…which is not nearly as poetically tragic.
If you're looking for my garden giveaway it is one post back or just click here!
Lori was beautiful and adventurous and funny. But she was also the “tough chick” type…as in, don’t screw around with me…ever!
A lot of the other Mom’s from the baseball team were afraid of Lori but she and I became good friends which was great for rescuing peonies but we also used to spend hours when the kids were at school in her 4 wheel-drive pick-up exploring old fallen down barns and houses. She was my favorite partner for this. The buildings had usually been stripped long ago of anything valuable but we were forever carting home rusty farm tools and foundation stones to both of our husband’s great dismay.
We saw each other at the game the Saturday after the peony destruction and she told me “that damned Doug, I am going to make him pay for this!” and I didn’t doubt it for a second. If I was Doug I would have been very, very afraid! I think being married to such a tough chick he didn’t take my glaring to heart very much. But glare I did!

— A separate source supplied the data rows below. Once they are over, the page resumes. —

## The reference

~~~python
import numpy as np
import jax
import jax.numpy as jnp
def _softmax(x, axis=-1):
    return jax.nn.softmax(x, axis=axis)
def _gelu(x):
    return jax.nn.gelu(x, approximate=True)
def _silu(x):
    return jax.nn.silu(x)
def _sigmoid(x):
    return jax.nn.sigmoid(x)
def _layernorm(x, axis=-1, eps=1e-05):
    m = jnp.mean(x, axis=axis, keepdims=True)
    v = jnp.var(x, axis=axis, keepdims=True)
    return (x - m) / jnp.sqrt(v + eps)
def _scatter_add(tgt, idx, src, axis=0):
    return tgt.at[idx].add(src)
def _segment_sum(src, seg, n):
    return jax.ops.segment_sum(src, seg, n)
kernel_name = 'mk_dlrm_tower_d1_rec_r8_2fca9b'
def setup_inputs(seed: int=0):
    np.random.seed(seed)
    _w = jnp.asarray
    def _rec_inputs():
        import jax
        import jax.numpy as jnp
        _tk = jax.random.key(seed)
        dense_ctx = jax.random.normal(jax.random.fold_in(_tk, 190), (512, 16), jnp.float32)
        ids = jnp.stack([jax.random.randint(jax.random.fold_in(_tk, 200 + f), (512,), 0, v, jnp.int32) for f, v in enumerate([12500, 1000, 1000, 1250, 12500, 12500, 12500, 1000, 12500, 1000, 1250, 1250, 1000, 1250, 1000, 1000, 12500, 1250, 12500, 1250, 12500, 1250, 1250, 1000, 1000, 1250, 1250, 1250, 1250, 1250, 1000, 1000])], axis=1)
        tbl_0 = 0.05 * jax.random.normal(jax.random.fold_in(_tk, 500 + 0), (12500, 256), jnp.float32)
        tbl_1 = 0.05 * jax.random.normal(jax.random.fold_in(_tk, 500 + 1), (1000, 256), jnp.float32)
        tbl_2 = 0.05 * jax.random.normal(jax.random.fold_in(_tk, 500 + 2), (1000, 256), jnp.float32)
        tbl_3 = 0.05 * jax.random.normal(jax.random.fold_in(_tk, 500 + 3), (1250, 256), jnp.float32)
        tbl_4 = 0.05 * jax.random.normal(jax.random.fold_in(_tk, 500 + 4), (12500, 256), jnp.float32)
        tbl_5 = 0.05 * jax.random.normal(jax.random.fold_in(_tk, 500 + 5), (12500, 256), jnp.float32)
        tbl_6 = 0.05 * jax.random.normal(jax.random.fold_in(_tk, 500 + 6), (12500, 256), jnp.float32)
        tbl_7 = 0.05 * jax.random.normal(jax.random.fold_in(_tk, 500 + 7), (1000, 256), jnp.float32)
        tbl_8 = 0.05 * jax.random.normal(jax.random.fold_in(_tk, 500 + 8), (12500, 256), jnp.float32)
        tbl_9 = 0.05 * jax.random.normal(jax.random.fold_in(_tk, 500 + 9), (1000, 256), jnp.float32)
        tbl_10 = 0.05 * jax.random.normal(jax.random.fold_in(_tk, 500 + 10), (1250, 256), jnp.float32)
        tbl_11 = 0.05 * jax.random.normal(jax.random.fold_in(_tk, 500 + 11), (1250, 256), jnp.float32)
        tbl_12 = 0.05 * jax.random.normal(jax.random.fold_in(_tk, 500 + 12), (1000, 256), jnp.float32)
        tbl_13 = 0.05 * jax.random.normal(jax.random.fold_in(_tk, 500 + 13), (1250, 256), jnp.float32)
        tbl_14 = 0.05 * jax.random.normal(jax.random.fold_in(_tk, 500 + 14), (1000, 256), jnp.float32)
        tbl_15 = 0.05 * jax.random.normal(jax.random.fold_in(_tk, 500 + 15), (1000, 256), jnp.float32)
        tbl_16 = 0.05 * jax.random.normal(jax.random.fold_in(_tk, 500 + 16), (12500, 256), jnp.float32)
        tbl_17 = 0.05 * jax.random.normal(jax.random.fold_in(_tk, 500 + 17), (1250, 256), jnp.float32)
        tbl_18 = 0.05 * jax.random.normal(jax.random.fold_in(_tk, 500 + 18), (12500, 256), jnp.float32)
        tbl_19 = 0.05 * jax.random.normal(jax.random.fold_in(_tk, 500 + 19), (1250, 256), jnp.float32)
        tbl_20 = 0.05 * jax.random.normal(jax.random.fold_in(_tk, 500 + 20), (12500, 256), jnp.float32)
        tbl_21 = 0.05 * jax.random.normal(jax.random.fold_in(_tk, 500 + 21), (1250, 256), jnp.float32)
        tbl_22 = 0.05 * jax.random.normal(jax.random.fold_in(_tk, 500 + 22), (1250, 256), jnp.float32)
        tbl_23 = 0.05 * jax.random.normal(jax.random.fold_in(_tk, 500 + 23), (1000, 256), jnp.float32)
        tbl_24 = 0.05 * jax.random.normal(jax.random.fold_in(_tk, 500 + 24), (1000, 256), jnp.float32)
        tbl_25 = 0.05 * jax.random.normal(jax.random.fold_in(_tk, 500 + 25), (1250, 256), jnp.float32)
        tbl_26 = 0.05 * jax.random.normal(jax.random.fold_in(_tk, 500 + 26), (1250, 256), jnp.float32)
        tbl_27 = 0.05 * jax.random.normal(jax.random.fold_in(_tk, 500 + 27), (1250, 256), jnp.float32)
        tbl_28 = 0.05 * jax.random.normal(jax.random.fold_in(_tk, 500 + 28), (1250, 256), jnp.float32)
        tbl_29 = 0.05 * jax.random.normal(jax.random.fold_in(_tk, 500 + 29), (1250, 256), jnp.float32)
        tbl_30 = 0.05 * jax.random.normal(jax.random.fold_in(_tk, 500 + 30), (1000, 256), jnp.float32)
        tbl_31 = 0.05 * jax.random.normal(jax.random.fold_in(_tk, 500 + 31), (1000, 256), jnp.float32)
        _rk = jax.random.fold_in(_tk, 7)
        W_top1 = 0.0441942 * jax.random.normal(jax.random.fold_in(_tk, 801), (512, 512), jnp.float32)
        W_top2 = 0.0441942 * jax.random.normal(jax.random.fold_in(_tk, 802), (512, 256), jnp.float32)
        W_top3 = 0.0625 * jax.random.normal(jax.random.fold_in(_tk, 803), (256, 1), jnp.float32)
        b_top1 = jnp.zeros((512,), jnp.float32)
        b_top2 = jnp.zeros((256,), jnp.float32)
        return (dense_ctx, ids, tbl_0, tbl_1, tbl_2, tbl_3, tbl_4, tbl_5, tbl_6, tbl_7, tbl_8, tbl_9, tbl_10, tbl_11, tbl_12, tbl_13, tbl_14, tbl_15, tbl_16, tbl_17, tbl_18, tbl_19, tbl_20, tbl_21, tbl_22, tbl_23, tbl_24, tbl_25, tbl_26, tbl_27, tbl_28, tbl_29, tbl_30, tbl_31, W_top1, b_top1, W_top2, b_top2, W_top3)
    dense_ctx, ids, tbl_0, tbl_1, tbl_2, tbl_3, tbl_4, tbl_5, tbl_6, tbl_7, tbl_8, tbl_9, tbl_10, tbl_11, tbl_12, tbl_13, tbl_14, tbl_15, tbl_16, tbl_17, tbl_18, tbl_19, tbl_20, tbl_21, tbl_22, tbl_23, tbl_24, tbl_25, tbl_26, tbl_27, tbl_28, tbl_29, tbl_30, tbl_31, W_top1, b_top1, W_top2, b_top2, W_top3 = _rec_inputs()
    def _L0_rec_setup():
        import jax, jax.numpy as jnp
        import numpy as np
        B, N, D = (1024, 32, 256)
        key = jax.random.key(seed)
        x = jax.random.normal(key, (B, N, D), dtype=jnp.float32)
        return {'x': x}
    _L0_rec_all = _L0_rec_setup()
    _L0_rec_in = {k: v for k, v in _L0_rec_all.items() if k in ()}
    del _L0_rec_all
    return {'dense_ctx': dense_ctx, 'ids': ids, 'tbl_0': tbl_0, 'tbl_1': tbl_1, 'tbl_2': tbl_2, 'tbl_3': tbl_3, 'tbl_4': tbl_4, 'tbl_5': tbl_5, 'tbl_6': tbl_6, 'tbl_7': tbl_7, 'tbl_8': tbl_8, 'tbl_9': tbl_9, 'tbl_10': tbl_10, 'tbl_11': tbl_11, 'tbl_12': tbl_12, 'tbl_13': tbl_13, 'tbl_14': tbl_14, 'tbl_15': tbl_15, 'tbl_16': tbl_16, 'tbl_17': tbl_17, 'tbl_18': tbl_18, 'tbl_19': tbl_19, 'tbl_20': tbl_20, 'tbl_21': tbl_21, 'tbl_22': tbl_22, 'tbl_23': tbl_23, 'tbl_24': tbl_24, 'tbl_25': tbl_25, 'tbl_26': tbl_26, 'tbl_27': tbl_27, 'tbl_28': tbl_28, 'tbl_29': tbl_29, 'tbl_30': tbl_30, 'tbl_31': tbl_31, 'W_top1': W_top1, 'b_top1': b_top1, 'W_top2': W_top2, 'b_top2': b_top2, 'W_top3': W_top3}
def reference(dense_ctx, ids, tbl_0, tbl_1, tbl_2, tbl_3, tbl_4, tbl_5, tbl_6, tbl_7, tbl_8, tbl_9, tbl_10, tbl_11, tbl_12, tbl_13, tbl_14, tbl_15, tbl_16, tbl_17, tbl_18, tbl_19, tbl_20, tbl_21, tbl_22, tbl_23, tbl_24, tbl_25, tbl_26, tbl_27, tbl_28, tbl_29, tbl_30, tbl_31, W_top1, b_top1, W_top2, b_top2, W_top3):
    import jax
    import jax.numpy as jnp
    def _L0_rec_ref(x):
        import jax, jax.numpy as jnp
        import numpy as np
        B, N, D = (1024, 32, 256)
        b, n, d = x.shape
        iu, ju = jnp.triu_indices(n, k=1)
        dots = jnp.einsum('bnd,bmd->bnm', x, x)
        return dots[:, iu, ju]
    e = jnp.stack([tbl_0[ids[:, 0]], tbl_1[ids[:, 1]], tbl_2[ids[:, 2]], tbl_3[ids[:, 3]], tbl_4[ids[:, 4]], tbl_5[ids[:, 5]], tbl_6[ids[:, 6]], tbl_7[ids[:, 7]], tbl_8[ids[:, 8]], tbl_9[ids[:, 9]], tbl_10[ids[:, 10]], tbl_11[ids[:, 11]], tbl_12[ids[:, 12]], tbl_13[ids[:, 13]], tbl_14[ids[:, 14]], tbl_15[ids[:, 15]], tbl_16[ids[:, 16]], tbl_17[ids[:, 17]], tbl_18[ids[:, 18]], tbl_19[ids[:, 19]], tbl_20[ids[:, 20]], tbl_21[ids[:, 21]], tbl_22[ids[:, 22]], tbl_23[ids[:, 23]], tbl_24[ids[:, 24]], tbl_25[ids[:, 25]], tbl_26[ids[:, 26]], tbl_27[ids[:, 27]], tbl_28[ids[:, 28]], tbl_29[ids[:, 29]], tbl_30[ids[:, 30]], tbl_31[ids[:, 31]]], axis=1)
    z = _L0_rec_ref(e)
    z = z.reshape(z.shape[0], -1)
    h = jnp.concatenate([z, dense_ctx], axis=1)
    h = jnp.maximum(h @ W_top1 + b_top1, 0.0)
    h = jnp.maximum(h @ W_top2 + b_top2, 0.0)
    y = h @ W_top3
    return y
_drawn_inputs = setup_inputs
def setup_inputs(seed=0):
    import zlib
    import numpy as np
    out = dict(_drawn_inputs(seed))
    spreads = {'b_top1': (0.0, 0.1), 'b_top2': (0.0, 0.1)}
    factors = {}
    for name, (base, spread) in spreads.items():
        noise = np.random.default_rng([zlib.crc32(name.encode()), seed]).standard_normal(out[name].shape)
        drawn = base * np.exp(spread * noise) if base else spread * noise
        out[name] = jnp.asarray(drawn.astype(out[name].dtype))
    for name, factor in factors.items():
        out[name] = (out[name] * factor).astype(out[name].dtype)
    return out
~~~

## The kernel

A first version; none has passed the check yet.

So a few weeks go by and Lori calls me and says “come quick, come quick! You have to see this,” and she gave an evil cackle.
I jumped in the car and took the quick ride out to the farmhouse and there was Doug, sitting on the roof, swearing up a storm with a big, tall ladder reaching up to where he is sitting.
Lori is nowhere to be seen.
I knock at the door and she shouts, “come in Jen!” so I do.
And there she is sitting at the kitchen table drinking coffee and reading a magazine.
“Lori, what are you doing? Doug is stuck on the roof!” I say.
She gets this smug look on her face and says “Do you want coffee? I know he's up there AND he’s staying up there for awhile AND he’s afraid of heights so he can’t come down the ladder unless I hold it AND I told you I would pay him back for plowing that field under!”
“Ummmm…. OK,” I say.
She keeps giggling and drinking her coffee.
Then all of the sudden she busts out laughing and says “he got up there to fix some roof tiles using the Cherry Picker and when he moved to the other side of the roof I moved the Cherry Picker and now he can’t get down because I won't hold the ladder.” Did I tell you she was a tough chick? Oh yea.
I'm thinking this could be dangerous situation to be in the middle of so I tell her I have to get home because the kids are coming back from school and she gives me a big hug and continues to giggle.
I go outside and Doug is just sitting there screaming and he yells, “Go get my stupid f#$%cking wife! Tell her to get the f#$%cking Cherry Picker! And I’m not sorry about your stupid f#$%cking flowers! At least hold the f#$%cking ladder so I can get down!” But I just got in my car and drove home to water my peonies!
It made me crack-up to see big old muscle builder Doug sitting on the roof crying for his Momma.
OK, and yes I am a flower protection militant.